The analysis of interactions showed evidence of small, but significant interactions between smoking and kissing (p = 0.005) and also between smoking and pub or club attendance (p = 0.003). Investigation of the relationship between these 3 variables showed that crude carriage rates varied from 7.8% to 32.8% (Figure 2). The interaction effect appears to be due to relatively high carriage (20.5%) in teenagers whose only risk factor among these 3 is smoking. This analysis was repeated by calculating odds ratios from the multivariable analysis for all combinations of the 3 variables, and the pattern was similar to that seen with the crude carriage rates.

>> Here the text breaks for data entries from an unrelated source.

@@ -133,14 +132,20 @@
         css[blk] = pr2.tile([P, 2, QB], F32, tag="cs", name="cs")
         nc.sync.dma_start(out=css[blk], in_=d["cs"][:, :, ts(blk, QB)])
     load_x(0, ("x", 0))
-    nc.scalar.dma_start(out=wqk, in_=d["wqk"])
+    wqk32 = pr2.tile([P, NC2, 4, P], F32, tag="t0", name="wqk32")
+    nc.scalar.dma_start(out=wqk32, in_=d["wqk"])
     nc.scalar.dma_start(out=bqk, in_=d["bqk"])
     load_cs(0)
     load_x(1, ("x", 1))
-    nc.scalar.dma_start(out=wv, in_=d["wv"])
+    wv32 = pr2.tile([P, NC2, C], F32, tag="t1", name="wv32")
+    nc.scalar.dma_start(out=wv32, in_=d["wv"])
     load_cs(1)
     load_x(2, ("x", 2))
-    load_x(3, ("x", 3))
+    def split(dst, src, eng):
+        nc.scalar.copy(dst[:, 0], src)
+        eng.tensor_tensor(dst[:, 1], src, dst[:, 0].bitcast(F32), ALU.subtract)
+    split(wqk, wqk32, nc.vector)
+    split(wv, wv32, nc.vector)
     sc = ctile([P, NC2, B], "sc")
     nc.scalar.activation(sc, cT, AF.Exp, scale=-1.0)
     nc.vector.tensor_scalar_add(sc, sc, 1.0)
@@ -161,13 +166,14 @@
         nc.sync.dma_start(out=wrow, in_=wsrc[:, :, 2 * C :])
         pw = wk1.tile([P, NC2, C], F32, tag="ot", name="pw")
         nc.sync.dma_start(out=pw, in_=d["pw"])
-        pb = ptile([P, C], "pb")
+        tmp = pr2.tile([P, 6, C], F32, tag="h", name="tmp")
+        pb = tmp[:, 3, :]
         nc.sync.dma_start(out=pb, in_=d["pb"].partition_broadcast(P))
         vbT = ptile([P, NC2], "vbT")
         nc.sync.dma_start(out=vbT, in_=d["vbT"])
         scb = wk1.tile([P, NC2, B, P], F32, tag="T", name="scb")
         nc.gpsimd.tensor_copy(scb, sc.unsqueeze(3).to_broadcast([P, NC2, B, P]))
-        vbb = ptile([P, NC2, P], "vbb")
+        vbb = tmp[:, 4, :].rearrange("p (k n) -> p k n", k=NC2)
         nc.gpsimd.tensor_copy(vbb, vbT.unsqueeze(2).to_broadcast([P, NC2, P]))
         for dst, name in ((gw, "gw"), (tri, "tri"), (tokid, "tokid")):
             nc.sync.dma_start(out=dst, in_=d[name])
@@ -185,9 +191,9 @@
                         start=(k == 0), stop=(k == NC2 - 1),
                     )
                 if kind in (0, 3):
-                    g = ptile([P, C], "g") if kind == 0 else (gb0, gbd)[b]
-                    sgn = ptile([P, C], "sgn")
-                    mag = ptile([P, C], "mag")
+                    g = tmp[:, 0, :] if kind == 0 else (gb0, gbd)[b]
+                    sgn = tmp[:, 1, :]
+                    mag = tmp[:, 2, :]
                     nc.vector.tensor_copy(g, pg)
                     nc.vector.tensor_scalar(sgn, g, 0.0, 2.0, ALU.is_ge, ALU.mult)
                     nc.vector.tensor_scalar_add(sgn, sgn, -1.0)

To our knowledge, this is the largest study, several times larger than other published studies (2–10), that examines risk factors for meningococcal carriage. Humans are the only natural hosts for meningococcus, and carriage in the nasopharynx, however brief, is both a prerequisite of invasive disease and essential for transmission. Our study strongly suggests that behavior, not age, is largely responsible for the increase in meningococcal carriage seen in teenagers. Active and passive smoking, intimate kissing, and attending pubs and clubs were all strongly and independently linked to the risk for meningococcal carriage. The size of this study allowed us to quantify these contributions and identify a "dose-dependent" increase in risk for attendance at pubs and clubs. The presence of all 3 risk factors increased the risk of carriage 4-fold, compared to the baseline risk in teenagers with none of these factors. The results of the risk factor analysis in the succeeding study years (2000 and 2001) were similar to those presented here. The same factors were significant, and a dose-response relationship to smoking was found in 2000.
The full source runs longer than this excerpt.